What Is A Service Mesh?

DevOps, Kubernetes, services, K8s, Service Mesh
What Is A Service Mesh?
DevOps, Kubernetes, services, K8s, Service Mesh

In order to understand how, or why, a tool or technology has come into existence, you can start by taking a look at the origins of the problem it tries to solve, and what the world would potentially look like without this new technology. Microservices have been around for some time -- it’s an architecture that aims at breaking large monolithic applications into small units that communicate with each other through HTTP protocol. It’s also a model created to solve the issues of scalability and availability. A microservices application is more scalable than a monolithic one because you can easily select the services that are under heavy load and create more replicas of them instead of creating replicas of the whole giant system. Similarly, and by the same mechanism, the microservices application is more readily available as we can have multiple replicas of the same service. Containerization and container orchestration systems like Kubernetes made microservices even more robust. Containers are very lightweight, taking only milliseconds to launch. Using systems like Kubernetes, containers can also be moved easily from one node (machine) to another. That’s great on its own, however, as more and more environments embraced microservices, new challenges have emerged.

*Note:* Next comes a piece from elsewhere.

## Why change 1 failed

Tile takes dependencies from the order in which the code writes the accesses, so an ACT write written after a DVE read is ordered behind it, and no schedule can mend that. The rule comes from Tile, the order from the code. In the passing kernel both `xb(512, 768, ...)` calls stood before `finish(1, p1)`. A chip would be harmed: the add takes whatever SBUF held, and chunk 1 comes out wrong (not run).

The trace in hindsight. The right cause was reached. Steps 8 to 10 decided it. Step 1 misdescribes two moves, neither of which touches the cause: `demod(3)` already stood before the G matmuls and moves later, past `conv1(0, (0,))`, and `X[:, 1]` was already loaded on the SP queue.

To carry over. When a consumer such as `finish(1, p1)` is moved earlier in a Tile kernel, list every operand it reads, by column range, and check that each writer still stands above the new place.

Let’s take a look.

Microservice Challenges

The need for load balancing: since there’ll be more than one replica responsible for the same service, there must be a load balancer to receive the initial request from the client and route it to a healthy backend service.

illustration 8

The need for intelligent load balancing: in the modern world of microservices and clients who expect services to respond in a fraction of a second, round-robin load balancing is no longer enough. The load balancer should be smart enough to send less traffic to a service with high latency. In extreme cases, it should cease routing to an overloaded service so that it doesn’t collapse under increased load. Additionally, intelligent load balancing can be used in advanced routing scenarios like canary testing, where traffic should be routed to particular backends depending on specific conditions like custom HTTP headers.

illustration 9

Circuit-breaking pattern: assume that we have an application that requires users to login. The frontend page is displayed by the webserver service. As soon as users enter their credentials, the webserver contacts the authentication API (which is hosted on another service) to validate those credentials and route users to the dashboard, or display an “access denied” message. Now, what if the authentication service is overburdened and having some difficulty handling requests at that time? The request will travel over the network and wait for the authentication API to respond. Since the latter is not functioning properly, the request will wait till the I/O timeout is reached before throwing an error that the service is unavailable. This happens with each and every authentication request until the service is back. However, sitting around and waiting for the request to timeout provides a bad user experience, to say the least. The circuit-breaking pattern aims at eliminating the failure-reporting delay by classifying connections to three states:

  • Closed: the connection was OK. In our example, the authentication API returned a valid response.
  • Open: the request failed a number of times. In our example, if that set number is 3, then after 3 failed requests, the service will no longer try to communicate with the authentication service. Instead, it will immediately report that the backend service is not responding, or is having issues.
  • Half-open: after a specified time duration, the service rechecks the target. If it’s still unreachable (or not working as expected), the connection state remains open. Otherwise, the failure count is reset and the connection returns to the closed state.
illustration 10

HTTPS communication requirement: despite operating inside an internal, isolated network, microservices should always use HTTPS in their internal communication. However, HTTPS brings its own operational burden. The application in the container needs to implement certificates, terminate TLS traffic and so on.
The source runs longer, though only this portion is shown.